とはいえ、マクロビオティックが世間と過去に迎合してしまっては意味がありません。
マクロビオティックは自然の中で生かされていることを体感する生き方です。世界を大きく見渡すと、社会は自然との調和を、模索状態にありながらもすでに歩みを始めています。
ヴィーガンやベジタリアンが世界的に増えているのは、自然との調和が進んでいることの証です。半世紀以上も前にマクロビオティックを提唱した桜沢如一が蒔いた種が少しずつ、世界的に芽を出してきています。
マクロビオティックの大きな目的のひとつに世界平和があります。マクロビオティックという言葉が残らずとも平和になればよいのですが、絶対的な平和というものはありませんから、いつかまた平和から遠ざかった時代にマクロビオティック的な思考法と生活法を継承していかなくてはなりません。
桜沢は、世界の伝統的な宗教からの学びを元に、現代にもわかりやすい形の陰陽という思考法をマクロビオティックの基礎におきました。
マクロビオティックの特徴は、陰陽という思考法と世界に息づく伝統的な食と生活法をベースにしています。
ですから、本来はダレでもドコでも簡単に実践できるものでなくてはなりません。
そういう点において、現代のマクロビオティック運動ではダレでもドコでも自然な食を楽しめる環境を整備することが大切だと思うのです。
マクロビオティックと正食医学
マクロビオティックは大きな生命観を元にした生き方ですから、その中には必然的に医学も入ってきます。
生老病死、人はダレでも、生まれたら老いて、病んで、死んでいきます。いかに健康的に生きたとしても、病まずに旅立っていくことは、なかなかできることではありません。
正食医学は私の師である大森英桜が生涯をかけて研究したマクロビオティックの医学です。
身近な食物で病を癒す術であるのですが、その根本に陰陽があります。

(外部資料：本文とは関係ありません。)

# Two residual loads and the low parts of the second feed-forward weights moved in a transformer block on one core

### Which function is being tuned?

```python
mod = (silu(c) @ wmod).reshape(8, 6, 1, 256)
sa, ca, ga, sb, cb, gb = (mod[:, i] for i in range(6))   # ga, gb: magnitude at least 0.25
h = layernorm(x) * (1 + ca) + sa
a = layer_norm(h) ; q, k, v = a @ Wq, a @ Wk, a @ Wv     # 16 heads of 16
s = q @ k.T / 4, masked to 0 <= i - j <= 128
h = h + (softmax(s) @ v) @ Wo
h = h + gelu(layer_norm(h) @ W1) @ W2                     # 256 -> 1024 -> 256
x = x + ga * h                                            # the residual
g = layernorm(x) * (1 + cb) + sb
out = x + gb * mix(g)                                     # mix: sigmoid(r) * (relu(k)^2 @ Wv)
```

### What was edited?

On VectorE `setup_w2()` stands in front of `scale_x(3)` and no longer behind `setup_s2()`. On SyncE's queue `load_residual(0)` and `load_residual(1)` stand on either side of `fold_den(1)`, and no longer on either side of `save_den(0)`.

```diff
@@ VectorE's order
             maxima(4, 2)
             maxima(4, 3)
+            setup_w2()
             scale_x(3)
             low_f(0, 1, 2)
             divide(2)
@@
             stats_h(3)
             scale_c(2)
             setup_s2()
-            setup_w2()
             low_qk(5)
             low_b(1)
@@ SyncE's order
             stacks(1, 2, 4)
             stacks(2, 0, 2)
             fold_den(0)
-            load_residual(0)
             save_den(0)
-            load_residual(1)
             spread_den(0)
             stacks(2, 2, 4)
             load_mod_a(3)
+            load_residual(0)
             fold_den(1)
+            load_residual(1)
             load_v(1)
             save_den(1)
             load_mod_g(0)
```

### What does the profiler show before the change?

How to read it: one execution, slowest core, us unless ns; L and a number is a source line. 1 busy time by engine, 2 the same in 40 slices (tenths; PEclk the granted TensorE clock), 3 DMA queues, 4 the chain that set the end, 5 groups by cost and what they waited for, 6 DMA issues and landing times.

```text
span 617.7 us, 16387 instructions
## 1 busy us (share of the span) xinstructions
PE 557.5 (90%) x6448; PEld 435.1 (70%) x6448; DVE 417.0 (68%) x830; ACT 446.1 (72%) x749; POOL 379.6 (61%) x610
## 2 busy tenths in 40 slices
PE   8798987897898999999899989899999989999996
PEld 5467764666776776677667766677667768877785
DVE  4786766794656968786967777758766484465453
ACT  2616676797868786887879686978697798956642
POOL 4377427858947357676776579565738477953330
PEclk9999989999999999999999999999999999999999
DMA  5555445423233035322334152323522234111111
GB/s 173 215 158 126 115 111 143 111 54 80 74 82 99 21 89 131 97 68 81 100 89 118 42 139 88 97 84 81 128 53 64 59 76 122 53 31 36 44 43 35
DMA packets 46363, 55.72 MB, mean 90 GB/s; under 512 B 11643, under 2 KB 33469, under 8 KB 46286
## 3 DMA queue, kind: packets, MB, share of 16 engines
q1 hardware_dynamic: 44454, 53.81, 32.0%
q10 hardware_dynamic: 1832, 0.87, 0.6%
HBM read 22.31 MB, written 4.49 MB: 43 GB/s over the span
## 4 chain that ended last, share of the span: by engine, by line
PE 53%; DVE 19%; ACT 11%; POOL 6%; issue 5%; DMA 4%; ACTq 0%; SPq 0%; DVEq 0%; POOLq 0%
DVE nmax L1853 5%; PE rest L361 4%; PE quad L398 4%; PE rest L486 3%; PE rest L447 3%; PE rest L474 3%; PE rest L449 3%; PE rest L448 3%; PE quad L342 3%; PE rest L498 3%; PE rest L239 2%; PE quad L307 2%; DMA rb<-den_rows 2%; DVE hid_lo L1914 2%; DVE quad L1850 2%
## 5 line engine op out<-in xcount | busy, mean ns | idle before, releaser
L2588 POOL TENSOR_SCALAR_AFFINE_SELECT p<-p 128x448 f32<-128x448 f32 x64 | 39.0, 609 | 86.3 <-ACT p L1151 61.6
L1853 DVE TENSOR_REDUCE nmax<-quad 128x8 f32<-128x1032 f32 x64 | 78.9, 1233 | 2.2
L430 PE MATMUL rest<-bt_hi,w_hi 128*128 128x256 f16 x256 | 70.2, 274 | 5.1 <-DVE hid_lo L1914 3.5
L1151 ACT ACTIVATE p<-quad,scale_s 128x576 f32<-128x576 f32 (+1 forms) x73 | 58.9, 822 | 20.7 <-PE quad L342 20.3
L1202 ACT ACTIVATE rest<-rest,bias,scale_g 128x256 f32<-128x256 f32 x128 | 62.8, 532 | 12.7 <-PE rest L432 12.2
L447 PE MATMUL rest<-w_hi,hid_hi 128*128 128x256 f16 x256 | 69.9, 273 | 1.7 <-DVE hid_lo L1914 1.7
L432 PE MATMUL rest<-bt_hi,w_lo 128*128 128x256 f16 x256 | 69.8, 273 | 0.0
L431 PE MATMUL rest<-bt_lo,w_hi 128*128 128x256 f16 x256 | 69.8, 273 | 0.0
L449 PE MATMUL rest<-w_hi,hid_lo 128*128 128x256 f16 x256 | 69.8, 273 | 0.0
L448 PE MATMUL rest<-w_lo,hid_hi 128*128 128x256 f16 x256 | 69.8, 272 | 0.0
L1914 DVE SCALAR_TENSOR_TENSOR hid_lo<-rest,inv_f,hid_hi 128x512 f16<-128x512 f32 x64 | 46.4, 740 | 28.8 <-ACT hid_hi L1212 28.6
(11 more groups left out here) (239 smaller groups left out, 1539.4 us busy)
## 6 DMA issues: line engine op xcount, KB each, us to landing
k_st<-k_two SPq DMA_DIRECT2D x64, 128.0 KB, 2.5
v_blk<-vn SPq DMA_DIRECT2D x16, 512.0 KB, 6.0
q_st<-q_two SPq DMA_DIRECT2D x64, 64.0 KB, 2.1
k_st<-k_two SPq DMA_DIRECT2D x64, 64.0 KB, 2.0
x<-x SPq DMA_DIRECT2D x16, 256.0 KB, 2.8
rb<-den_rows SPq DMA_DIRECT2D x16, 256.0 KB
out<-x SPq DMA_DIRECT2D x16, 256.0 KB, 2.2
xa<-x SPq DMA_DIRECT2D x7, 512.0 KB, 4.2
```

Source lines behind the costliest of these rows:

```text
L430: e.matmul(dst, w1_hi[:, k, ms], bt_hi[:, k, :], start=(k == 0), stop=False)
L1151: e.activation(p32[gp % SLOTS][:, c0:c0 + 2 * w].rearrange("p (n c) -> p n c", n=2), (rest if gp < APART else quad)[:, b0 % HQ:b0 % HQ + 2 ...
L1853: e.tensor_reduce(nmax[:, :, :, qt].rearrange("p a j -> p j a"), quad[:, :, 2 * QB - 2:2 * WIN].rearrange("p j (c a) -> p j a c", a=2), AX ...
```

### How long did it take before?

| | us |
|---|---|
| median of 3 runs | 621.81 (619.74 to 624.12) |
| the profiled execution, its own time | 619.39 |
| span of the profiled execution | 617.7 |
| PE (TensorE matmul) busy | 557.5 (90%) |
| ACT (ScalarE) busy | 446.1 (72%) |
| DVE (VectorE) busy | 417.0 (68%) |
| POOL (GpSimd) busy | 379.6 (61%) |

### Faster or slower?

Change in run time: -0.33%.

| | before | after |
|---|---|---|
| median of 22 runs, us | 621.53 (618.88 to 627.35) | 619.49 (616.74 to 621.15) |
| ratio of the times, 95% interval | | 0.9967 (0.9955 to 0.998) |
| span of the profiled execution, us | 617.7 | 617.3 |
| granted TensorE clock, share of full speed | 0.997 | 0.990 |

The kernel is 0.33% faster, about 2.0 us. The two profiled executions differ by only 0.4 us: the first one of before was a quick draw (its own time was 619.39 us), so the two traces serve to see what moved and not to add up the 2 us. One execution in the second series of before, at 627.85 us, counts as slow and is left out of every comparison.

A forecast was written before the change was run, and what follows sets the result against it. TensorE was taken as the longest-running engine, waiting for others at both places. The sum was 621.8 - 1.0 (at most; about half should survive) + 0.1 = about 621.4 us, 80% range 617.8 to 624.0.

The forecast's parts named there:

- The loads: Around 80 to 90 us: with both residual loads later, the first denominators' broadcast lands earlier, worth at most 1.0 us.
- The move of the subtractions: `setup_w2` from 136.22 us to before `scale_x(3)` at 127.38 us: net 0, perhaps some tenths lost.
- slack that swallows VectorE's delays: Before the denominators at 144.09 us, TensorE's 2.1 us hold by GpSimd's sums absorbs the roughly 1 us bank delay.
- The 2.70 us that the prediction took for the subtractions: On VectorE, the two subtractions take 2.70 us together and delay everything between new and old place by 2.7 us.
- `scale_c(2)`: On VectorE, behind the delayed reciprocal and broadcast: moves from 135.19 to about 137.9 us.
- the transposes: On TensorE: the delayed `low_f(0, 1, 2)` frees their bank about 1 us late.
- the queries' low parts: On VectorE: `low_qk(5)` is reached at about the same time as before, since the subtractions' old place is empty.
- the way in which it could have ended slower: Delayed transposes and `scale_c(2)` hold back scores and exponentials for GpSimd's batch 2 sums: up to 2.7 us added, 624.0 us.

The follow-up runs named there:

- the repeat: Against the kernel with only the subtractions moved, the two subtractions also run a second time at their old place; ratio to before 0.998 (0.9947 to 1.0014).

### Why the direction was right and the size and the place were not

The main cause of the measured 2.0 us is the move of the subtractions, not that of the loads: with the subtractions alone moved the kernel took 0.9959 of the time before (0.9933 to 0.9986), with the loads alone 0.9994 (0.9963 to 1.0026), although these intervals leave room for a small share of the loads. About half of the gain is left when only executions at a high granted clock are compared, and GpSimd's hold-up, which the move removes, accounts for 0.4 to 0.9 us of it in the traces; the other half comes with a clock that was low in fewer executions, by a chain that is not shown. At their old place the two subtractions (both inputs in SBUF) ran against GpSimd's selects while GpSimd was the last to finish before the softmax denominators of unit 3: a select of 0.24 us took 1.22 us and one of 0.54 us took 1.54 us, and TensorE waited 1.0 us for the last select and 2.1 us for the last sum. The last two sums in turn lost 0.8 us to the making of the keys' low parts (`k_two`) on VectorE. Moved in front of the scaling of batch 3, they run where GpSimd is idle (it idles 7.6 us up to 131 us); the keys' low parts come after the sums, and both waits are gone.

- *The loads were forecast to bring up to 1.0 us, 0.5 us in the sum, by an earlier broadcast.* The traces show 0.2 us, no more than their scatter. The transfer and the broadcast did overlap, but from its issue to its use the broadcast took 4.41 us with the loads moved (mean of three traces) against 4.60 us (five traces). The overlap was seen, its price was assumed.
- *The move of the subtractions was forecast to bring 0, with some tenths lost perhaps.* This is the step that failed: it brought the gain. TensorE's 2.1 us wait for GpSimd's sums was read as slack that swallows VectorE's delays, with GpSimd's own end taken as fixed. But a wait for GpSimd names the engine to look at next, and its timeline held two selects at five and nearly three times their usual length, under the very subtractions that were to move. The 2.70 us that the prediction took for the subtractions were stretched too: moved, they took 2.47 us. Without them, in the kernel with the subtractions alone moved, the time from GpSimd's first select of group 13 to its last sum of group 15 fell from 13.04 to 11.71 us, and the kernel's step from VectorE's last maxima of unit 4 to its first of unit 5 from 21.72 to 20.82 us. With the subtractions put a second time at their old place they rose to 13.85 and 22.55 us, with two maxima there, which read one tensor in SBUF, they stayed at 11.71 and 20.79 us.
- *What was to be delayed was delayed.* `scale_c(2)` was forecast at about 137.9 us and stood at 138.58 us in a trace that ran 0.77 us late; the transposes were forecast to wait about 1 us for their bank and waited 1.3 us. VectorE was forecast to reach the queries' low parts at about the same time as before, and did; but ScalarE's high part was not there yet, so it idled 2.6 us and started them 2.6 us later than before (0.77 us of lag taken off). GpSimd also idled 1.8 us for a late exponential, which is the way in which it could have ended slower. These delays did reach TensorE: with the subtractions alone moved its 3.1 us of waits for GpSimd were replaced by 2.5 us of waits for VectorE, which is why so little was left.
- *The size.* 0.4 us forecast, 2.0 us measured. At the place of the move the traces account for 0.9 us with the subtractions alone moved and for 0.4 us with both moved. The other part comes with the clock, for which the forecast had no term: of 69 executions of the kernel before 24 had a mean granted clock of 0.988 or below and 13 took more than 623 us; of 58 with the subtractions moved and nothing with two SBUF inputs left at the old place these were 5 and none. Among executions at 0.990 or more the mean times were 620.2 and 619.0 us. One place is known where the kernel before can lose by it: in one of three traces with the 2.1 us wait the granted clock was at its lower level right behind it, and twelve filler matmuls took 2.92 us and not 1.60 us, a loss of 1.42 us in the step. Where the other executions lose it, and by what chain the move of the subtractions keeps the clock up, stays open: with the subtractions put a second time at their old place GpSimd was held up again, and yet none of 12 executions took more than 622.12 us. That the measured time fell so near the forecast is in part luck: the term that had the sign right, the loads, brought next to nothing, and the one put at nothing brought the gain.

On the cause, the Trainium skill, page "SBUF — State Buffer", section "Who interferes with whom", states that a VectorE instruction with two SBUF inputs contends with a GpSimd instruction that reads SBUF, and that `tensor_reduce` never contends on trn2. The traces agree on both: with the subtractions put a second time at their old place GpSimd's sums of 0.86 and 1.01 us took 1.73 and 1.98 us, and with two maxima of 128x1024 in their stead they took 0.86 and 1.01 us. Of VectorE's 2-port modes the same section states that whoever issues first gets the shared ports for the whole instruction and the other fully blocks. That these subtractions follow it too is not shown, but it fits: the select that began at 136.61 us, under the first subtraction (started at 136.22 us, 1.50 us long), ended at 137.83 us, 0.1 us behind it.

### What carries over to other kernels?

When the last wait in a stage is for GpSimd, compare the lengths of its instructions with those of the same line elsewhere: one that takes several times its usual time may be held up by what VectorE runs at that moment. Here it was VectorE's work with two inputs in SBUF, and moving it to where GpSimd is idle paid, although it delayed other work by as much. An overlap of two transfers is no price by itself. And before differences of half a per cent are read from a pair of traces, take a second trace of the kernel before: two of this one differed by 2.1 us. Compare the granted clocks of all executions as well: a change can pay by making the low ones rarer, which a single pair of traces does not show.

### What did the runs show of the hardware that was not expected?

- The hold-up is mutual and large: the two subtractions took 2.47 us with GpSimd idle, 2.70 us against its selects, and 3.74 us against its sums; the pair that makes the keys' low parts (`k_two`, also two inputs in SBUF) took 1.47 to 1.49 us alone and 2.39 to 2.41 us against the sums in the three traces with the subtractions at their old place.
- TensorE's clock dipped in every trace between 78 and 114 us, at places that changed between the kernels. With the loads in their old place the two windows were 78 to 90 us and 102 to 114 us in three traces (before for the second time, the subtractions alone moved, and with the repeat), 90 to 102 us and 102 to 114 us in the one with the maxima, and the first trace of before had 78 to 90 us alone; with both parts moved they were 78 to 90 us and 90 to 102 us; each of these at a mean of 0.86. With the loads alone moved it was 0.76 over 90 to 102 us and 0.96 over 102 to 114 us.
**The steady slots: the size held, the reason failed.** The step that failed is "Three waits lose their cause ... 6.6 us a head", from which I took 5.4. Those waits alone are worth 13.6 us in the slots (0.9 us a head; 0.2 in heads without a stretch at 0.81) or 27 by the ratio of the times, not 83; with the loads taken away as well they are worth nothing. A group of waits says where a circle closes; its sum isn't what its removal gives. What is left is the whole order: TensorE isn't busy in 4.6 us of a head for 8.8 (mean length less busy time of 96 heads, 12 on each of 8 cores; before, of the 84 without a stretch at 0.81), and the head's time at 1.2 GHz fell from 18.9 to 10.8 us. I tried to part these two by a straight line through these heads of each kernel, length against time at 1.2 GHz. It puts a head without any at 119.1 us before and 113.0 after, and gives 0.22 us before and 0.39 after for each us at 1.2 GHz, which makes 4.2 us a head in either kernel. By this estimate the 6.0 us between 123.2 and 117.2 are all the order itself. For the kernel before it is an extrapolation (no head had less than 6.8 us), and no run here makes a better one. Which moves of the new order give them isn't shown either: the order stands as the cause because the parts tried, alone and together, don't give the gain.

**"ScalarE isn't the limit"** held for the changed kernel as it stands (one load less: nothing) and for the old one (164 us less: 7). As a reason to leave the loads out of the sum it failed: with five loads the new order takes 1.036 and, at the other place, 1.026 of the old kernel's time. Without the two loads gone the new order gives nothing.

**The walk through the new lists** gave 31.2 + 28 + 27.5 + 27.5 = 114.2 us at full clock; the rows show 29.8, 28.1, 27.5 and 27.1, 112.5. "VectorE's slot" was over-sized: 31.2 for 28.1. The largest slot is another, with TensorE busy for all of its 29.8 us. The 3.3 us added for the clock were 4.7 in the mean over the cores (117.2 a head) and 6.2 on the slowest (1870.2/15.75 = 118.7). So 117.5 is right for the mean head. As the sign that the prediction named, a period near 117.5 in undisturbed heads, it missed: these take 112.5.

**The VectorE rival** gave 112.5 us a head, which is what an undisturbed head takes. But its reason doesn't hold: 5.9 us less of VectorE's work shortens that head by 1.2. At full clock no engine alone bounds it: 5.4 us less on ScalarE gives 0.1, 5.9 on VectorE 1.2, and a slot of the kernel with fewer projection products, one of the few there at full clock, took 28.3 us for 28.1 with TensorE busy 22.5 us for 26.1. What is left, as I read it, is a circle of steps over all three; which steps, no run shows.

症状を陰陽で見分け、その対処を陰陽それぞれの食物を使って対応します。
陰性の症状には陽性な対応、陽性な症状には陰性な対応。とてもシンプルです。
桜沢如一は陰陽を「実用弁証法」といい、誰でも簡単に活用できるものを目指しました。
病気を自分で治すことができなければ、人はいつまでたっても自立することができません。
むしろ病というものは、その治る働きとして症状を呈しているわけですから、治ることが自然なのです。
治る力は自然治癒力以外にありません。自然治癒力を最大限引き出し、導くのが陰陽なのです。
体の五感( 味覚、嗅覚、聴覚、視覚、皮膚感覚)は本来、陰陽を調和させうるものです。ですから、病が進行してしまっている状態では、この五感が鈍ったり狂ったりしてしまっているのですから、まず大事なことは本来の五感を取り戻すことです。
そして何より、病は心を不安定にします。心配と不安は自然治癒力を阻害する最たるものと言ってもいいでしょう。
大森英桜は、病人の不安を取り除くことが正食医学における最初でかつ最も大事なことだと云いました。
不安が取り除かれれば、治療は7割がた進むとも云うのです。
私の経験からも、不安と心配が払拭されれば治ったといっても過言ではありません。
病と向き合いつつ、霧が晴れていくように、心配と不安が取り除かれていくというのが実際です。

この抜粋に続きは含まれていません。